Canonical invariance of spatially covariant scalar-tensor theory

TL;DR

This paper explores invariant canonical transformations in a spatially covariant scalar-tensor gravity theory, deriving the Hamiltonian non-perturbatively, analyzing degrees of freedom, and examining relations between different gravity theories.

Contribution

It introduces invariant canonical transformations in the XG theory, including vector product and disformal transformations, and analyzes their implications for related gravity theories.

Findings

The theory has at most 3 degrees of freedom under spatial diffeomorphism symmetry.

Invariant transformations include vector product and disformal transformations depending on higher derivatives.
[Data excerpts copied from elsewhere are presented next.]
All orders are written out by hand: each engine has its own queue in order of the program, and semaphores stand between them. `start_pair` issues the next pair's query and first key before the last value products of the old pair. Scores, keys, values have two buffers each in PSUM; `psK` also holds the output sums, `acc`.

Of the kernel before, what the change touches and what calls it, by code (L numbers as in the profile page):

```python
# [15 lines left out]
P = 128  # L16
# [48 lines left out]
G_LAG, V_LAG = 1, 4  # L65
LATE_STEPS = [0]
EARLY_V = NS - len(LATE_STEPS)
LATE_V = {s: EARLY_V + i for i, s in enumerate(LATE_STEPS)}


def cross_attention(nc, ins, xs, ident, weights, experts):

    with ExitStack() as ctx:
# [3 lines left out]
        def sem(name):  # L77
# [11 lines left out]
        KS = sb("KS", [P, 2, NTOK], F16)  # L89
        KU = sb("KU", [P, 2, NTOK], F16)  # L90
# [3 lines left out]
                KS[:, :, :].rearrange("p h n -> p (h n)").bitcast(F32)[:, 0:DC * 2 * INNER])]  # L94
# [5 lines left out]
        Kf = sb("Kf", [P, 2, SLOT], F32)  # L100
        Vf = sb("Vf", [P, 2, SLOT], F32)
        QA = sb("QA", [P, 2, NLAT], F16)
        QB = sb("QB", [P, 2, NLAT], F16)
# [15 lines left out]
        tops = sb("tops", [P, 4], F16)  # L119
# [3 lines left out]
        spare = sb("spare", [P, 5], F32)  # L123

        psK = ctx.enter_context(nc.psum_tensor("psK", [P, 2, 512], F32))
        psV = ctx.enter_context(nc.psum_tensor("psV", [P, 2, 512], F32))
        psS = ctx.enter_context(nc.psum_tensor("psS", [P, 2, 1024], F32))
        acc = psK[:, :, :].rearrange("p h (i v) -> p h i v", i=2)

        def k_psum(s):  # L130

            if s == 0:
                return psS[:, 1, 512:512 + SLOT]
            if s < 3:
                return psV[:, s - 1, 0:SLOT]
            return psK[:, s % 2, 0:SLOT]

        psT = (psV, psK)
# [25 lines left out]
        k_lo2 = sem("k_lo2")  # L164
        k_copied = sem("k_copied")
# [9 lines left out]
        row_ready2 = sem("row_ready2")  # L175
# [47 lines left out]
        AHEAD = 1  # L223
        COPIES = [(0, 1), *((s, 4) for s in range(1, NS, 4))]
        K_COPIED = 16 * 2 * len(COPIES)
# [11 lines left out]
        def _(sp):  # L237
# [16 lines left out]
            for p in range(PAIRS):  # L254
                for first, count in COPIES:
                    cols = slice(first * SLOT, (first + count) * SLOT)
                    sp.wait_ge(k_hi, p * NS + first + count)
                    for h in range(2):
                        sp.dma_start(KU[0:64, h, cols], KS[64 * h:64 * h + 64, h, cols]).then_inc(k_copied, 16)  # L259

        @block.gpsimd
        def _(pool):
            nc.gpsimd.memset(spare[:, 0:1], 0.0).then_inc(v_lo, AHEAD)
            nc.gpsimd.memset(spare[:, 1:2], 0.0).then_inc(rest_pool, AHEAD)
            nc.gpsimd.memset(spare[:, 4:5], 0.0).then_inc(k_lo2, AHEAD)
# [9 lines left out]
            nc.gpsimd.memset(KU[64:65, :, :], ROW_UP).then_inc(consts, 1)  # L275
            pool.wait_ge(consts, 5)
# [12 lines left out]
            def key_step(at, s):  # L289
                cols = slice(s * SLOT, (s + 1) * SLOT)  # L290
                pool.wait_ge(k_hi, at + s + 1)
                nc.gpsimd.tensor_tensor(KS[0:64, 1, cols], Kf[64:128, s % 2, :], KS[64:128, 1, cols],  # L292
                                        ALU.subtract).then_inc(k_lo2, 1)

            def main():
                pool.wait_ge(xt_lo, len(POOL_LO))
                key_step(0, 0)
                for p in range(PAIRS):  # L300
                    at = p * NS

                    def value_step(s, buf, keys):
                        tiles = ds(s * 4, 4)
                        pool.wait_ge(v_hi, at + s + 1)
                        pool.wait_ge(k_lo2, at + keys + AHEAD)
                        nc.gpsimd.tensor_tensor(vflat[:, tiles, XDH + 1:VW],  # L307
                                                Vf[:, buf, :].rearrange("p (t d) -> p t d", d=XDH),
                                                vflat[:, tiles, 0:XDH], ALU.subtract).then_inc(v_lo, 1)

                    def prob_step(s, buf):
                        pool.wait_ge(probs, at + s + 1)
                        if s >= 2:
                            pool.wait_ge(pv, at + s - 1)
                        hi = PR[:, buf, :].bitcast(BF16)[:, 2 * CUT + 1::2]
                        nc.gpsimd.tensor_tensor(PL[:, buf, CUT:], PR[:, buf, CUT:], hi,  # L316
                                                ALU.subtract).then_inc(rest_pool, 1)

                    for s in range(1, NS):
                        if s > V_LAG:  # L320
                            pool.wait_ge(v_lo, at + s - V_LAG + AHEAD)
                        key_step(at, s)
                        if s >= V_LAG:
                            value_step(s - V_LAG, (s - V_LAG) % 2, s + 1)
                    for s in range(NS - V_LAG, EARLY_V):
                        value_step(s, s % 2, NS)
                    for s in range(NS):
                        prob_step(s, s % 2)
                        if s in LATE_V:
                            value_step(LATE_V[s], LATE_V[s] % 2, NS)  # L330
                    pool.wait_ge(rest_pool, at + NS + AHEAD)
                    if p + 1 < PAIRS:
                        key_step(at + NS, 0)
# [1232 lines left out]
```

Arbitrary GLPV theories cannot be obtained from Horndeski theory via the found invariant transformations.

Abstract

We investigate invariant canonical transformations of a spatially covariant scalar-tensor theory of gravity, called the XG theory, by which the action or the Hamiltonian and the primary constraints keep their forms invariant. We derive the Hamiltonian in a non perturbative manner and complete the Hamiltonian analysis for all regions of the theory. We confirm that the theory has at most 3 degrees of freedom in all regions of the theory as long as the theory has the symmetry under the spatial diffeormorphism. Then, we derive the invariant canonical transformation by using the infinitesimal transformation. The invariant metric transformation of the XG theory contains a vector product as well as the disformal transformation. The vector product and the disformal factor can depend on the higher order derivative terms of the scalar field and the metric. In addition, we discover the invariant canonical transformation which transforms the momentum of the metric. Using the invariant transformation, we study the relation between the Horndeski theory and the GLPV theory, and find that we can not obtain the arbitrary GLPV theory from the Horndeski theory through the invariant canonical transformation we have found.